YouTube information
- Channel: LockPickingLawyer;
- Genre: Lockpicking
- Subscribers: 4.68 million
- Views: 1.25 billion
- Website: covertinstruments.com

= LockPickingLawyer =

American YouTuber

LockPickingLawyer is an American YouTuber known for picking various locks on camera and reviewing their effectiveness while pointing out security flaws. As of January 2025, the channel has over 4.5 million subscribers. To maintain anonymity, only his hands appear on-screen.

He works with lock manufacturers to improve the security of their devices. He also sells the tools he uses through his own company, Covert Instruments.

== YouTube ==
The LockPickingLawyer YouTube channel was started in 2015. In 2018, the channel attracted attention after posting a video of a bicycle lock being cut open in two seconds. Other videos include picking a car lock, though it is noted that the methods used are not capable of starting the car. The channel also accepts challenges sent in by viewers.

Manufacturers have responded to his videos in the past. In October 2022, LockPickingLawyer released a video reviewing the security effectiveness of the Level Lock+, a smart lock with Apple Home Key support that was exclusively sold through the Apple Store for $329. He was able to break through the lock using "low-skill attacks", causing Level to issue a statement defending its "BHMA AAA rating" and claiming that "lock picking accounts for only 4% of home break incidents".

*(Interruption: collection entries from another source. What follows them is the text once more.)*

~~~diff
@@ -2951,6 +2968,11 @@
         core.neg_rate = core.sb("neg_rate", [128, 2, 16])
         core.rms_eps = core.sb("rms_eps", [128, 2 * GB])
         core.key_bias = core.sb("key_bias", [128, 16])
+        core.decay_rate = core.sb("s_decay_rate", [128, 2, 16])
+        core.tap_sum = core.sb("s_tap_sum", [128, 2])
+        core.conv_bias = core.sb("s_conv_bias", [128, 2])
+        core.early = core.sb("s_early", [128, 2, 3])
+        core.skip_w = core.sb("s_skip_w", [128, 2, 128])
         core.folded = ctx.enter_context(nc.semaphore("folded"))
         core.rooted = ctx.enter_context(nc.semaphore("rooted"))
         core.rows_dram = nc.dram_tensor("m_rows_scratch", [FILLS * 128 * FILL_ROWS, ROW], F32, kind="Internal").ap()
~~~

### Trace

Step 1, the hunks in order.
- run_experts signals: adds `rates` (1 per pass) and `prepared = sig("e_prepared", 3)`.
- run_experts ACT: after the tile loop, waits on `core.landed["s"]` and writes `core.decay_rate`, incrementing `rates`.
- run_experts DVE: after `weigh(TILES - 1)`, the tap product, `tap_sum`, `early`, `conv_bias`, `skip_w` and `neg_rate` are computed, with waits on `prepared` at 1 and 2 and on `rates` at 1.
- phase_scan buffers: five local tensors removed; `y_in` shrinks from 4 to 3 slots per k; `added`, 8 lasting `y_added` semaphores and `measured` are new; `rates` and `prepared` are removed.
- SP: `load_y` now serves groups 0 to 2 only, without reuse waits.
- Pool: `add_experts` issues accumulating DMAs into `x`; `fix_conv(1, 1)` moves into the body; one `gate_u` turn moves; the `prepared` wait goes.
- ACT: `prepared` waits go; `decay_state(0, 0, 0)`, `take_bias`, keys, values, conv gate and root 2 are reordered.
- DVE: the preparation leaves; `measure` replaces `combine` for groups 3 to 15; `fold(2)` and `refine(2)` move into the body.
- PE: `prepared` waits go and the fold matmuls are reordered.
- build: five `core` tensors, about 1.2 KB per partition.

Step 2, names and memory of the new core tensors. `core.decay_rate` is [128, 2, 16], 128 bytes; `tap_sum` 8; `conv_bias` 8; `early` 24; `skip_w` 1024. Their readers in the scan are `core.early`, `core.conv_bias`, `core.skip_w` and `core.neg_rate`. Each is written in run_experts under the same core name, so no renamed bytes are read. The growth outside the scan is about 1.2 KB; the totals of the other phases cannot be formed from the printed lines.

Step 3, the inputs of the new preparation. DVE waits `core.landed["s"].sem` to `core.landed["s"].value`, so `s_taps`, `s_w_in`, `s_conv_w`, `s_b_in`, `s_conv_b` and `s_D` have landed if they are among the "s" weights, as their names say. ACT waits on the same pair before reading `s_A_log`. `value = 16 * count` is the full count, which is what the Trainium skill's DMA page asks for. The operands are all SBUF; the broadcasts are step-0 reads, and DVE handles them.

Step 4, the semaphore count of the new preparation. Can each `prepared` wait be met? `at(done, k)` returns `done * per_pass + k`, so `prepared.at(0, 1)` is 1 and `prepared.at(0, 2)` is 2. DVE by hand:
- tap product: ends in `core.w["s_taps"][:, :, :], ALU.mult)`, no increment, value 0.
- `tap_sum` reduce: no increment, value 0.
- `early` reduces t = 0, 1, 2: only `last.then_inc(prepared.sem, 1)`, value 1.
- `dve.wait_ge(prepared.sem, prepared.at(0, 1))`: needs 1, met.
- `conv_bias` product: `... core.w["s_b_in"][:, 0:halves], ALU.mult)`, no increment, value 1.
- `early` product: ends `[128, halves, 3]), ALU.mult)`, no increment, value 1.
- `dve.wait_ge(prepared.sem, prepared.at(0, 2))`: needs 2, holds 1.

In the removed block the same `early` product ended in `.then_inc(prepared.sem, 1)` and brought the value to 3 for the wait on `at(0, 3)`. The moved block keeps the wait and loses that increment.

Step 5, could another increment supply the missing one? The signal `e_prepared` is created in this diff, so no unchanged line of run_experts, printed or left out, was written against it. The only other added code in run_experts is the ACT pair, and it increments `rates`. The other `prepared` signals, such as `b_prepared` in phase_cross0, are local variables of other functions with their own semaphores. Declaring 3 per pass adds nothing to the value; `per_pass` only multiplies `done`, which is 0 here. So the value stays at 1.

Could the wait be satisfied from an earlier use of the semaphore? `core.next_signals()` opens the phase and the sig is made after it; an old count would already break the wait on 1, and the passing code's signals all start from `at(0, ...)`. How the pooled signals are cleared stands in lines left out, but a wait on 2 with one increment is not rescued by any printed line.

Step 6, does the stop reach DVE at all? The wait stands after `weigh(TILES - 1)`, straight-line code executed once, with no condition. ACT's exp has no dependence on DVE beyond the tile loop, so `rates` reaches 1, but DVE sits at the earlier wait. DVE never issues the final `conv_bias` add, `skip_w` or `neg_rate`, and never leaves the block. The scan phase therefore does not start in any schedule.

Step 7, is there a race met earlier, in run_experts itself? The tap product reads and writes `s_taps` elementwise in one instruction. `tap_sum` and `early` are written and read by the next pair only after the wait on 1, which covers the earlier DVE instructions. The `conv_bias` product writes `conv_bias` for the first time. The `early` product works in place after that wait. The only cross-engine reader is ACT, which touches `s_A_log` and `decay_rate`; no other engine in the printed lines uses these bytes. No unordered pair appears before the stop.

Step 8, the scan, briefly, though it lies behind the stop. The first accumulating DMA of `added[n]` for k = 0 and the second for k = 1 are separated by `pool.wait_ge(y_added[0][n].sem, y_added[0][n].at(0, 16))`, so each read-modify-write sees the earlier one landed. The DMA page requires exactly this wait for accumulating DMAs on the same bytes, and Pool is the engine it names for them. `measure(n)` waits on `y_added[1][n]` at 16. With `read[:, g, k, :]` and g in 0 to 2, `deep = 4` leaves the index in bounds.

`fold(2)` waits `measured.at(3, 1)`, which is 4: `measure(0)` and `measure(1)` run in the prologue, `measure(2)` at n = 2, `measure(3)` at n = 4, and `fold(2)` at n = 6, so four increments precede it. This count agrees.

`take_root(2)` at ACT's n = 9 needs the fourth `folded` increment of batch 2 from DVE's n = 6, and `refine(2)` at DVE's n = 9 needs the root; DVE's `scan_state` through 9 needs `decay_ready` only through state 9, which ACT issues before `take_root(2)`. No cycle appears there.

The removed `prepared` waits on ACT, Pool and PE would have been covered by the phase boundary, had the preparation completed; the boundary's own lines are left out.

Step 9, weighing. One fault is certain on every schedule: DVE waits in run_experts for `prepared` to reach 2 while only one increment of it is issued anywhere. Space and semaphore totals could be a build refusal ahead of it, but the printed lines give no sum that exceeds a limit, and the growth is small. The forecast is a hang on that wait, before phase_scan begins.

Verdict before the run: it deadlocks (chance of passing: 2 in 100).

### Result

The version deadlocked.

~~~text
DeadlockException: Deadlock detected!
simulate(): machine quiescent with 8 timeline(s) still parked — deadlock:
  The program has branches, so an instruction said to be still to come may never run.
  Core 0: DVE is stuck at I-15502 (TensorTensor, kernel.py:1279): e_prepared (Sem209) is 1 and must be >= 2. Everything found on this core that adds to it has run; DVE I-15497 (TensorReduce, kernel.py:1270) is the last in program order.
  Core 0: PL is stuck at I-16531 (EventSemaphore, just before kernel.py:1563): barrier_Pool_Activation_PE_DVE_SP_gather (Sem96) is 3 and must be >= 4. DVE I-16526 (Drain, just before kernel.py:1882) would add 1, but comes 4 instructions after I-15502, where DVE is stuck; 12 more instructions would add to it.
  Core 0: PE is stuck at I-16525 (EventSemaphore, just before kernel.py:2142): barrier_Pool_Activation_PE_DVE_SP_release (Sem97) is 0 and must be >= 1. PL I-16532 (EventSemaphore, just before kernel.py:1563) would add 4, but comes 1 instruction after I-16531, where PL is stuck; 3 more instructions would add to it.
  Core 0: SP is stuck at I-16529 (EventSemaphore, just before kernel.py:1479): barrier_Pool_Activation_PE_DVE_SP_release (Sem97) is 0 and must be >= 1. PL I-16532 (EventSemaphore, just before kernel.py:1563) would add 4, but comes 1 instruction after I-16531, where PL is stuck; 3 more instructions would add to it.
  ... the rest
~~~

In 2021, fellow YouTuber Stuff Made Here designed two unpickable custom locks, and sent them to LockPickingLawyer as a challenge. In a response video, LockPickingLawyer picked the first lock in exactly 60 seconds, and the second lock in 52 seconds using pliers and a mallet.

On October 19, 2021, he was a keynote speaker at the security conference SAINTCON 2021, where he lambasted locksmiths' complacency and reliance on security through obscurity.

== Personal life ==
LockPickingLawyer remains anonymous, though he has revealed that for 15 years he was a business litigator based in the Washington, D.C., metropolitan area. He has since retired from practicing law to focus on his YouTube channel.